Draxxin is a long-acting injectable antibiotic used in cattle and swine to treat and control bacterial respiratory disease. It also carries label approval for treating pinkeye and foot rot in cattle. Made by Zoetis, Draxxin contains the active ingredient tulathromycin and is designed as a single-dose treatment, meaning one injection provides therapeutic drug levels for days.
Approved Uses in Cattle
Draxxin’s primary use in cattle is treating bovine respiratory disease, commonly called “shipping fever.” This is one of the most economically significant illnesses in the beef industry, typically striking calves after the stress of transport, weaning, or commingling. Draxxin targets the major bacteria behind these lung infections, including several species of Pasteurella, Mannheimia, Histophilus, and Mycoplasma. Beyond treating active cases, it can also be used to control respiratory disease in groups of cattle where the illness has already been diagnosed.
Draxxin is also approved for two other cattle conditions. The first is infectious bovine keratoconjunctivitis, better known as pinkeye. In two field studies of 200 naturally infected calves, Draxxin-treated animals had significantly higher cure rates at every time point compared to untreated calves, and their eyes improved faster. The second is foot rot (interdigital necrobacillosis), a painful bacterial infection between the toes. Field studies showed treatment success rates of 60% to 83% in Draxxin-treated cattle, compared to just 8% to 50% in untreated controls.
Approved Uses in Swine
In pigs, Draxxin treats swine respiratory disease caused by five different bacterial species, including Actinobacillus pleuropneumoniae, Pasteurella multocida, Bordetella bronchiseptica, Haemophilus parasuis, and Mycoplasma hyopneumoniae. Like in cattle, it can be used both for treating individual sick animals and for controlling respiratory disease across a group where illness is already present.
How Draxxin Works
Tulathromycin belongs to the macrolide class of antibiotics. It kills bacteria by binding to their ribosomes, the tiny cellular machines that build proteins. Once tulathromycin latches on, bacteria can no longer assemble the proteins they need to survive and multiply.
What makes Draxxin particularly useful in livestock is how long it stays active in the body. Tulathromycin concentrates heavily in lung tissue and the immune cells within the airways, with detectable levels persisting for at least 8 days after a single injection. The drug’s elimination half-life is about 65 hours in calves and 69 hours in young pigs. That extended presence is why a single shot can do the work that shorter-acting antibiotics need multiple doses to accomplish.
Dosage and Administration
Both cattle and swine receive the same dose: 2.5 mg per kilogram of body weight, which works out to 1 mL for every 22 pounds. However, the injection route differs by species. In cattle, Draxxin is given subcutaneously (under the skin) in the neck, with no more than 11.5 mL at a single injection site. In swine, it’s given intramuscularly (into the muscle) in the neck, with a maximum of 4 mL per site. Either way, only one injection is needed.
Side Effects and Reactions
The most common side effect is a temporary reaction at the injection site. In cattle, this can include swelling, tissue discoloration under the skin, and brief signs of pain like head shaking or pawing at the ground. In pigs, restlessness and vocalization right after injection are typical, along with swelling and discoloration at the site. These reactions resolve over time but can cause trim loss of edible tissue at slaughter if the injection site hasn’t fully healed.

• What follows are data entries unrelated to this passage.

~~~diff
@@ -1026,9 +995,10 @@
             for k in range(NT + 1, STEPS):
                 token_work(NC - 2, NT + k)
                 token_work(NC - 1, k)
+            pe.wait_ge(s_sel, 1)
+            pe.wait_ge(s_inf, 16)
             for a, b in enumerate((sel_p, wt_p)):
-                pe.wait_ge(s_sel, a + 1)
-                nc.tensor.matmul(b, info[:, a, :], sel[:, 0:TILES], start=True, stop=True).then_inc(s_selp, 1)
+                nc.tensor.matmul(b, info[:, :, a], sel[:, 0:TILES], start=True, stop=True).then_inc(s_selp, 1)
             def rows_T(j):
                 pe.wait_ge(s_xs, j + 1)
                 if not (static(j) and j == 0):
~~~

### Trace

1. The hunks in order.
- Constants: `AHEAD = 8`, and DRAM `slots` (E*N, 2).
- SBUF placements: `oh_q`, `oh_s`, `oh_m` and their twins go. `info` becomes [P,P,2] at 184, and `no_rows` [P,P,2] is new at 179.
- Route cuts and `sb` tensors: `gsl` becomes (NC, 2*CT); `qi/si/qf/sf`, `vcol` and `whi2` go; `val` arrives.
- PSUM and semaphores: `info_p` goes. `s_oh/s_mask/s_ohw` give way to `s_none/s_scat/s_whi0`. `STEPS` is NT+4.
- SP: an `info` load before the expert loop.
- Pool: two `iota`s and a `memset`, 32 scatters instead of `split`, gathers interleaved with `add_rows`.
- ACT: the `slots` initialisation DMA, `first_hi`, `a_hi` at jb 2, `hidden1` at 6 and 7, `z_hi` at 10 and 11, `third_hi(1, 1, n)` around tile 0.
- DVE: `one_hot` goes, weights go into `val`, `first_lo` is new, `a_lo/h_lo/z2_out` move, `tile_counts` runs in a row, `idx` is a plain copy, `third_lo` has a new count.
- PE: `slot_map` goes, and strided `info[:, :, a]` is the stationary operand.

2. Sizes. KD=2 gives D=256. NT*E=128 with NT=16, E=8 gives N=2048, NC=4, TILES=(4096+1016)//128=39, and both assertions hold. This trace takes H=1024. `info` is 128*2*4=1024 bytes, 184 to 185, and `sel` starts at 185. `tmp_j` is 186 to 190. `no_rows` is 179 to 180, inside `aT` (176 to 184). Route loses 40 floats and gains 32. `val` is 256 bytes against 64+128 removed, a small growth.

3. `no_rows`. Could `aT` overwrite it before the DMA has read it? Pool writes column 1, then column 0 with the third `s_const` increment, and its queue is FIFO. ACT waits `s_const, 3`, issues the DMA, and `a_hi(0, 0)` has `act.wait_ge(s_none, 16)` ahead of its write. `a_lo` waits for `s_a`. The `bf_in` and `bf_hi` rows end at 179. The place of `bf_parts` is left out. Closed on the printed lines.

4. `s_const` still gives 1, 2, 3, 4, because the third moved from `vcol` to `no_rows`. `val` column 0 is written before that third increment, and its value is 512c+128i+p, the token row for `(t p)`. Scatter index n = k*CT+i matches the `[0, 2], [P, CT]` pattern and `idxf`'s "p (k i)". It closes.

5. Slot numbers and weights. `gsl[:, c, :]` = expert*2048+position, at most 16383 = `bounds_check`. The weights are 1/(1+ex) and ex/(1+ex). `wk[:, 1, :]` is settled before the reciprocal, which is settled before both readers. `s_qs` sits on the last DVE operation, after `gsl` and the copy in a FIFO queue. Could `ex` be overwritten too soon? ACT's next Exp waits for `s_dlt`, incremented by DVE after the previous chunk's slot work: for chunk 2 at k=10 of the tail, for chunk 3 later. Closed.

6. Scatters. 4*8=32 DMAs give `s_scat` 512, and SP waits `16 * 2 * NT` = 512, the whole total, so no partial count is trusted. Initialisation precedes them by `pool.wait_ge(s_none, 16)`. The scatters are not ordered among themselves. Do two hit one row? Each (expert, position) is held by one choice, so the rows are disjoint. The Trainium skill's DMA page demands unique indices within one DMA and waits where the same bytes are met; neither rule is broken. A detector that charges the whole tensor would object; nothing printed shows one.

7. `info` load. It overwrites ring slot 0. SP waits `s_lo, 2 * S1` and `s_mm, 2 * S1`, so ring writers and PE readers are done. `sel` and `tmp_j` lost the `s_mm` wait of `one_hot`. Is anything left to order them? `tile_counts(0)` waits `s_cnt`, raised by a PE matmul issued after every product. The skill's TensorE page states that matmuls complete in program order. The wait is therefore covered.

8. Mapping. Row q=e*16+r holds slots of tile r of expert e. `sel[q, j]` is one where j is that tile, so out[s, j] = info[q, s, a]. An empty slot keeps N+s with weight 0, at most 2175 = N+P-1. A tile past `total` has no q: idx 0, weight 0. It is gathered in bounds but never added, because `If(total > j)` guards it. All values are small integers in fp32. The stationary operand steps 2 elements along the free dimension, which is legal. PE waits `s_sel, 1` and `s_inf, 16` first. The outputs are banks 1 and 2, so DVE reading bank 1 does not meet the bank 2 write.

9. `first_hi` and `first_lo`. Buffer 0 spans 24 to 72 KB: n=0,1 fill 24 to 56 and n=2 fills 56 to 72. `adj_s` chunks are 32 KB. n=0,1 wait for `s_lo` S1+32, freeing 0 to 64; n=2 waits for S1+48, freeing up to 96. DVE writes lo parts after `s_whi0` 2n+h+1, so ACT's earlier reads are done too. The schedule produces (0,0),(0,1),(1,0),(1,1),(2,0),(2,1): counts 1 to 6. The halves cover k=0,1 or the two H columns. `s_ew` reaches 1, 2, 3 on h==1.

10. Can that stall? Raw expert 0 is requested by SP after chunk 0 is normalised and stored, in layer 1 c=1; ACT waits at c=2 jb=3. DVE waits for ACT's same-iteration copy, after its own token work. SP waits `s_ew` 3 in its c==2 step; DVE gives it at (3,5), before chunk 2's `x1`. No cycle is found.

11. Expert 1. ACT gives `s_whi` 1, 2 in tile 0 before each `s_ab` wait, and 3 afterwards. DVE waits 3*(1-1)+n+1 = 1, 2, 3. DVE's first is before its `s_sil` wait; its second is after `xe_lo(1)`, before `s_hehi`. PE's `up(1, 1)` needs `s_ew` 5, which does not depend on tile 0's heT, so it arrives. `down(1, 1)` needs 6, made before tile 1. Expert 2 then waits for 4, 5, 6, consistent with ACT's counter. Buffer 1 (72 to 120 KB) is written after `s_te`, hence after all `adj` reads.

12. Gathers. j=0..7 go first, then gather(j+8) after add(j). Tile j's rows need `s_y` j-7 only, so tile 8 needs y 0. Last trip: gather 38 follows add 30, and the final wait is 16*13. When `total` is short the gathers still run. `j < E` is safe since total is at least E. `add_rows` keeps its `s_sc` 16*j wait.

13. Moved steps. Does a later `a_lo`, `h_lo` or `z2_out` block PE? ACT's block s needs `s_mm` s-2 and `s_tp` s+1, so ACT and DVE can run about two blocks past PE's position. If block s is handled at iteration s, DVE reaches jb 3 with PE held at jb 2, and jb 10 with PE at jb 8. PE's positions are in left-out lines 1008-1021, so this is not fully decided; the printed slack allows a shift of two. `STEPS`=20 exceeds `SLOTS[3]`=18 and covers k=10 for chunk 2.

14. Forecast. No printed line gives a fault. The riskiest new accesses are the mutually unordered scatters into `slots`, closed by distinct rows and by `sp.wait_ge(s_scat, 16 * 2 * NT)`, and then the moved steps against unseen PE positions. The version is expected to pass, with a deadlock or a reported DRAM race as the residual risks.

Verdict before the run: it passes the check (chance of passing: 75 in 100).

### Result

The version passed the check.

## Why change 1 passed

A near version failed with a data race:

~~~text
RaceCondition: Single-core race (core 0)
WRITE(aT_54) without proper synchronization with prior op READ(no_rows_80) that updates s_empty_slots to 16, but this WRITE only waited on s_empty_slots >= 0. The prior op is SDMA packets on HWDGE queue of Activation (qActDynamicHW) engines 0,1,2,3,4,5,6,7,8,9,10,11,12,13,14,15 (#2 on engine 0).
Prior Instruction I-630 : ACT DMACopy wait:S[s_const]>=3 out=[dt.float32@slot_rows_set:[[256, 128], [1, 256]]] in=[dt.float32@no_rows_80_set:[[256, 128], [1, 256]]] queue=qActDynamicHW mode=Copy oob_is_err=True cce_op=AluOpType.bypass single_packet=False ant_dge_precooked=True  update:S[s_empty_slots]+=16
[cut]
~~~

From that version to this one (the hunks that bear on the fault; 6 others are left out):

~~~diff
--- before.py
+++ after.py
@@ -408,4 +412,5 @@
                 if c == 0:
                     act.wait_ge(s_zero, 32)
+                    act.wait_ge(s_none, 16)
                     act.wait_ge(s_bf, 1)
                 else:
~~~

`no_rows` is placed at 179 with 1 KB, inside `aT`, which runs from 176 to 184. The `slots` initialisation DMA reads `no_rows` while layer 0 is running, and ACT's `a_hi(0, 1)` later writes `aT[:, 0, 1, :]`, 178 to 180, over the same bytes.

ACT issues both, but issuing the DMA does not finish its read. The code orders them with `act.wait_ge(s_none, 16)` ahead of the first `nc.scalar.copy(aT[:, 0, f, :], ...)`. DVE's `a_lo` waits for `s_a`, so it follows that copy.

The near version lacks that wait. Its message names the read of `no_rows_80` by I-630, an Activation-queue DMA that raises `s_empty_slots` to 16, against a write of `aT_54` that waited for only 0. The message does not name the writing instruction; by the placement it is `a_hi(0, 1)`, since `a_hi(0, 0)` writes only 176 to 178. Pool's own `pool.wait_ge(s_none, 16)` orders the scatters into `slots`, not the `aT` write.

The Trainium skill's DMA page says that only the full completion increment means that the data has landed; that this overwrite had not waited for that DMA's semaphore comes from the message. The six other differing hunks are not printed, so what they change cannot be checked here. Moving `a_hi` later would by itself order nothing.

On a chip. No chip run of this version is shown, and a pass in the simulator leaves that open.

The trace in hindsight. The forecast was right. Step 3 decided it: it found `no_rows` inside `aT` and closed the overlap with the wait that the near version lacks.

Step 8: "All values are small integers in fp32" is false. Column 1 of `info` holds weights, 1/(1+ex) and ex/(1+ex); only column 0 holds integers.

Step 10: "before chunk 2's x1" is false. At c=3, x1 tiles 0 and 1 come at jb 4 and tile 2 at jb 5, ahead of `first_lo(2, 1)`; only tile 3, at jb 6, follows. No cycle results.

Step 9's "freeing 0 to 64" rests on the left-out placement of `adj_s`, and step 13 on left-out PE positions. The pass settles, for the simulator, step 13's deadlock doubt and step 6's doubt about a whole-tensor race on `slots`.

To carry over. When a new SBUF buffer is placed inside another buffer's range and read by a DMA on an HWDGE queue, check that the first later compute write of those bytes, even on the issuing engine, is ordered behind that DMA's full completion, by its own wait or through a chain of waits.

Less common reactions include temporary drooling, which has been observed in both species and typically resolves within hours. In post-approval monitoring of cattle, anaphylactic reactions have been reported, though injection site reactions remain far more frequent.
Restrictions and Withdrawal Periods
Draxxin carries several important restrictions. It is not approved for use in chickens or turkeys. It cannot be used in female dairy cattle 20 months of age or older, and it should never be given to animals with a known hypersensitivity to the drug.

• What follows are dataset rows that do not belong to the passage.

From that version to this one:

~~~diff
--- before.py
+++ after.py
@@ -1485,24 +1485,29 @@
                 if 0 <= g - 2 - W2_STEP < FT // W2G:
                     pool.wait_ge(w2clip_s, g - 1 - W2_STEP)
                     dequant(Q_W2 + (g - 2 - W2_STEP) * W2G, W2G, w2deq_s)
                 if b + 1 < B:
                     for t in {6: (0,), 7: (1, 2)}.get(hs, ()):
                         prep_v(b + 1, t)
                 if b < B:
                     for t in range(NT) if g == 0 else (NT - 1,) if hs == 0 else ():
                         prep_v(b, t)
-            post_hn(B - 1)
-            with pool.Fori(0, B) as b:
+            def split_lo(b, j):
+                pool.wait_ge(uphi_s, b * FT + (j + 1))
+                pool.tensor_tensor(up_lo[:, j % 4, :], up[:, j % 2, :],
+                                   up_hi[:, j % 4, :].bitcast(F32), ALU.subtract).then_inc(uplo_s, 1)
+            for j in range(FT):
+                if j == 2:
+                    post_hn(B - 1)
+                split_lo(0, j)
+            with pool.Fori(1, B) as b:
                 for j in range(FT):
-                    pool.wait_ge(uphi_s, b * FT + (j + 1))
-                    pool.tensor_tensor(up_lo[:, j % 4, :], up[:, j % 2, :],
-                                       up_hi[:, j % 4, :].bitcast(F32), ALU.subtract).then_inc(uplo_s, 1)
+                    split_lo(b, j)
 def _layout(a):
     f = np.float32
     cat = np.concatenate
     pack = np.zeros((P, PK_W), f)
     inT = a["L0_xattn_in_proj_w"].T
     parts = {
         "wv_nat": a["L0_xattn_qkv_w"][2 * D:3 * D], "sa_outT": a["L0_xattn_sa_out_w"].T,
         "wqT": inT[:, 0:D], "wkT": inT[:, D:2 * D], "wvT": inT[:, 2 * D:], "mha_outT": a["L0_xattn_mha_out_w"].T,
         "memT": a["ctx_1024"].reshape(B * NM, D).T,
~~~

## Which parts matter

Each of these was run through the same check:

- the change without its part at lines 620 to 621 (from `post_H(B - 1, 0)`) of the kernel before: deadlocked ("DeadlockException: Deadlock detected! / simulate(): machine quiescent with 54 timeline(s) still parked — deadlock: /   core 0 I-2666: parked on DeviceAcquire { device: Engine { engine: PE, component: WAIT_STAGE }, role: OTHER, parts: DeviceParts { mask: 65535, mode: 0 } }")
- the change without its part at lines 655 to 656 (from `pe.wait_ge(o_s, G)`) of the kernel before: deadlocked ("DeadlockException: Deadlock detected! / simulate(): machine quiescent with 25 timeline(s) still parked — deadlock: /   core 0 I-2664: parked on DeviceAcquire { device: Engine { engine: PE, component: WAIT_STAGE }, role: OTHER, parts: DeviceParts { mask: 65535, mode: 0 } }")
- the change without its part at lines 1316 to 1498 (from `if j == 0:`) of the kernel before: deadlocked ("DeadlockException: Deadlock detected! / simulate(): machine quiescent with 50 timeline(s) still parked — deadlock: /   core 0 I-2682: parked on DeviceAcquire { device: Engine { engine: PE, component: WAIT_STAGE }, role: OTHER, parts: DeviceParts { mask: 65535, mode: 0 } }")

To ensure no drug residues end up in meat, strict withdrawal periods apply. Cattle must not be slaughtered for human consumption within 18 days of their last treatment. For swine, the withdrawal period is shorter: 5 days from the last injection. These timelines are set by the FDA and are not flexible. Producers who send animals to slaughter before the withdrawal period has passed risk regulatory action and contamination of the food supply.

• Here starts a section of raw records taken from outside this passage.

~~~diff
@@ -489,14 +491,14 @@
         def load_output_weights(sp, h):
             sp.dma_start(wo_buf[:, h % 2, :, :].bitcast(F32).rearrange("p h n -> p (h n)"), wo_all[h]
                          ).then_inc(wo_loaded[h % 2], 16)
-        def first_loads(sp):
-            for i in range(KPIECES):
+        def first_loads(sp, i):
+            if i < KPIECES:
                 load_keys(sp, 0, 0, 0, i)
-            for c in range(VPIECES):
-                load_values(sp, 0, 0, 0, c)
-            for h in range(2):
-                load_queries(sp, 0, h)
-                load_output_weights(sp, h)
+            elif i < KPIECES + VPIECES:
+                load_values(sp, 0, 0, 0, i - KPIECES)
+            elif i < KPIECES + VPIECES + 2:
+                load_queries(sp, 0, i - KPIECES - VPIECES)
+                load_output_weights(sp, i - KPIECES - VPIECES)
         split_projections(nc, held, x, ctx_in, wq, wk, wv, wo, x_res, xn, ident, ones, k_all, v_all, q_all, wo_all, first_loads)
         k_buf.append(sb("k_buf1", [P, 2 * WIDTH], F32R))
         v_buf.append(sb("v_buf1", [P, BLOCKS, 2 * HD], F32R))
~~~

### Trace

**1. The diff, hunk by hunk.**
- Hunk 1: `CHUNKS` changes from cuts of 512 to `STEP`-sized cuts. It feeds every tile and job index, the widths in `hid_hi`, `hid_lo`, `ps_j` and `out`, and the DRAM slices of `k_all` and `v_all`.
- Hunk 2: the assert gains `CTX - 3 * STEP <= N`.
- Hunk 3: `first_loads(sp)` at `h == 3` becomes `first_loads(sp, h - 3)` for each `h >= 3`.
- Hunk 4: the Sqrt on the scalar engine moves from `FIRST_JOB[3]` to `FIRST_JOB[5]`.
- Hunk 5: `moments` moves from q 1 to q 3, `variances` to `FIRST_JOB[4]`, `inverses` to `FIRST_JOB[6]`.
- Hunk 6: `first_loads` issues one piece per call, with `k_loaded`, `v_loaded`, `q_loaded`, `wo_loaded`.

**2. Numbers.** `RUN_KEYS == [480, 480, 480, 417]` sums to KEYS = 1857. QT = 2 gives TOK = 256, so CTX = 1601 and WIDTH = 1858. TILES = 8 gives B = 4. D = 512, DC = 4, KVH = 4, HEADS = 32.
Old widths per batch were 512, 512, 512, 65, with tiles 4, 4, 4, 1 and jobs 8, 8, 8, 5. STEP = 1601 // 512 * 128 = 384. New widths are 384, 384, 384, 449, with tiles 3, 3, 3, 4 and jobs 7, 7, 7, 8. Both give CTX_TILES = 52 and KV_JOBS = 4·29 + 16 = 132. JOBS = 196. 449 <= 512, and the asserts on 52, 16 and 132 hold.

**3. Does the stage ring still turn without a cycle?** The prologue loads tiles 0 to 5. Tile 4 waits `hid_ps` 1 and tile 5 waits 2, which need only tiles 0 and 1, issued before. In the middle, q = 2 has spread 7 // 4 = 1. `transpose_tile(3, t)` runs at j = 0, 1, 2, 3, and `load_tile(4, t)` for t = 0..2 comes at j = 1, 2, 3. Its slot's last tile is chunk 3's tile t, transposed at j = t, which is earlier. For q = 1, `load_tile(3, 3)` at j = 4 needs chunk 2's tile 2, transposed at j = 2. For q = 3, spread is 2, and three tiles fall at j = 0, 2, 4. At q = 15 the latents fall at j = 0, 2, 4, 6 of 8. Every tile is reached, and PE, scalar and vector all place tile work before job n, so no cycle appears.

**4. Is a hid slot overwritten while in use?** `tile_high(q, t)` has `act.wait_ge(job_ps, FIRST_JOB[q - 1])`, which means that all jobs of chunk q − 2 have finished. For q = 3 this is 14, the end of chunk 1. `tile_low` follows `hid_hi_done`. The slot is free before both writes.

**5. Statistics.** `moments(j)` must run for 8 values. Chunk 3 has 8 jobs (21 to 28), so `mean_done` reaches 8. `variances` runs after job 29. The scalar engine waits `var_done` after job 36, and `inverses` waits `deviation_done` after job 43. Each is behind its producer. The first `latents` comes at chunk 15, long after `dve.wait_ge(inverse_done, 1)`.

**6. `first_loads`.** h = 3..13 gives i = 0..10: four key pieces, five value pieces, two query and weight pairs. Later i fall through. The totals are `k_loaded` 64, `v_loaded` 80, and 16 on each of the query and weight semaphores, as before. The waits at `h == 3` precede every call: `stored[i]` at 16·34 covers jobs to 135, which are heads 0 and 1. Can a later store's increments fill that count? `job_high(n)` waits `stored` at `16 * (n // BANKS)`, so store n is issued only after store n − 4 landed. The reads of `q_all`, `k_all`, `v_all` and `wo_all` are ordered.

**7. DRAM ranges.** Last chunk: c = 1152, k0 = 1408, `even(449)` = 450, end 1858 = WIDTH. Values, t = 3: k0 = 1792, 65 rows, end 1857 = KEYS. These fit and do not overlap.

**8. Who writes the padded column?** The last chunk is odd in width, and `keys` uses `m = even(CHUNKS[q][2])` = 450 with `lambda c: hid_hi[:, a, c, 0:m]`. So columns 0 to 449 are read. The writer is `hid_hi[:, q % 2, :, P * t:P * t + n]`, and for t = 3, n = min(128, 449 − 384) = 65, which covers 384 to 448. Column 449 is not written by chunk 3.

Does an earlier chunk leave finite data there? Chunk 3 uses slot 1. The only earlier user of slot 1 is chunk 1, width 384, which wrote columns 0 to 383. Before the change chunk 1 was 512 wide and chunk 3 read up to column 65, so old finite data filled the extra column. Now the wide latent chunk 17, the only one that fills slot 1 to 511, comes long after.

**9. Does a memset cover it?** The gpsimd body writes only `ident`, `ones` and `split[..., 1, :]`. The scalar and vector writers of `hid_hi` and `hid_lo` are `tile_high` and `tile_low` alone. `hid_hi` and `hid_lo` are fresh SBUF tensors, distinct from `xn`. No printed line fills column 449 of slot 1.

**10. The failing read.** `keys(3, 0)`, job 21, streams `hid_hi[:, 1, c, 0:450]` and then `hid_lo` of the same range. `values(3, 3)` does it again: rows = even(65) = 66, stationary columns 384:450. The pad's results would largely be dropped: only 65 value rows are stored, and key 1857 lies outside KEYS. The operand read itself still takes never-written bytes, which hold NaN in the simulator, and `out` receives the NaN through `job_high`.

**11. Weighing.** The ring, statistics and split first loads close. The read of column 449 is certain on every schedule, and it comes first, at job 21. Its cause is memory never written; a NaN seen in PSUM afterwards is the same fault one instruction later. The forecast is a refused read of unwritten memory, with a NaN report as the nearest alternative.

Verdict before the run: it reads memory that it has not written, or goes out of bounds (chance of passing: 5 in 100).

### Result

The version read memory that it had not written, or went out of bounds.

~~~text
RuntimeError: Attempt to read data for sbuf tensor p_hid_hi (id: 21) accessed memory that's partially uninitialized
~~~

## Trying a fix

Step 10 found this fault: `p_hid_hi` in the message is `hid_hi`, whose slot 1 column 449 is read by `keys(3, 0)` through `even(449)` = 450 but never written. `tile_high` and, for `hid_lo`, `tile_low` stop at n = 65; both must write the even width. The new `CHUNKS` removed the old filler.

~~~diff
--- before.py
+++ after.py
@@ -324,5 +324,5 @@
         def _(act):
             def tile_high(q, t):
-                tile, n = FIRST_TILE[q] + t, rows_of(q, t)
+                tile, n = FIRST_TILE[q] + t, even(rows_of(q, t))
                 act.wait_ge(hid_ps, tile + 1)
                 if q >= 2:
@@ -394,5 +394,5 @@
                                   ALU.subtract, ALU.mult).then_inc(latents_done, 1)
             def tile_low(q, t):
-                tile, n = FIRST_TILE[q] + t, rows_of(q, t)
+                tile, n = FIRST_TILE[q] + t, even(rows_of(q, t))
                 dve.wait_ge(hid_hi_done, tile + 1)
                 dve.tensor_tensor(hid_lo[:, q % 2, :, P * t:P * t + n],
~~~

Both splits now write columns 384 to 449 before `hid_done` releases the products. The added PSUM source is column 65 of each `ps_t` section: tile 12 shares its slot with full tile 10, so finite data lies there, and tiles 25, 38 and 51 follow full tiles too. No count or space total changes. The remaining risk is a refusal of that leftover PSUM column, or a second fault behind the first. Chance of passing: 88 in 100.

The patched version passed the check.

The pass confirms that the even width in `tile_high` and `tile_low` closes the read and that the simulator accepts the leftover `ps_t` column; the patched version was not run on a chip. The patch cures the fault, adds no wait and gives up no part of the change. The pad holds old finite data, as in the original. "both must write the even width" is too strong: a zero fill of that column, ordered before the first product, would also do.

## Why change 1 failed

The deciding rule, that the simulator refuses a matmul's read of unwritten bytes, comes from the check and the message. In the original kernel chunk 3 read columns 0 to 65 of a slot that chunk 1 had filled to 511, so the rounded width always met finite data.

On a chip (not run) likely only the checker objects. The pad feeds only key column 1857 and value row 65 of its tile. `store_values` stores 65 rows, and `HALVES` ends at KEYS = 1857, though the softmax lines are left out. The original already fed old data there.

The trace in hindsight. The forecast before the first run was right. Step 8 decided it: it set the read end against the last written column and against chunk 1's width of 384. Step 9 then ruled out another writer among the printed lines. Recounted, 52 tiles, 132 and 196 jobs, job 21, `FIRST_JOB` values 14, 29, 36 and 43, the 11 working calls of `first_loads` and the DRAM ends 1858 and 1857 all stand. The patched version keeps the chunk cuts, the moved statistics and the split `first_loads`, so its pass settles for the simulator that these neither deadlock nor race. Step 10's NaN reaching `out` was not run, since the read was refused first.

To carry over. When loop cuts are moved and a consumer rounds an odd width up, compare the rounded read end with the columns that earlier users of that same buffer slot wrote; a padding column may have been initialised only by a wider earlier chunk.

Why Producers Choose a Single-Dose Antibiotic
Handling livestock for repeated injections is stressful for both the animals and the people doing it. Every pass through a chute increases the risk of injury, and stress itself can worsen respiratory disease in cattle and swine. A single-dose antibiotic that maintains effective drug levels for over a week reduces that burden significantly. For operations managing hundreds or thousands of animals during high-risk periods like arrival at a feedlot, the practical advantage of treating once and monitoring from a distance is substantial.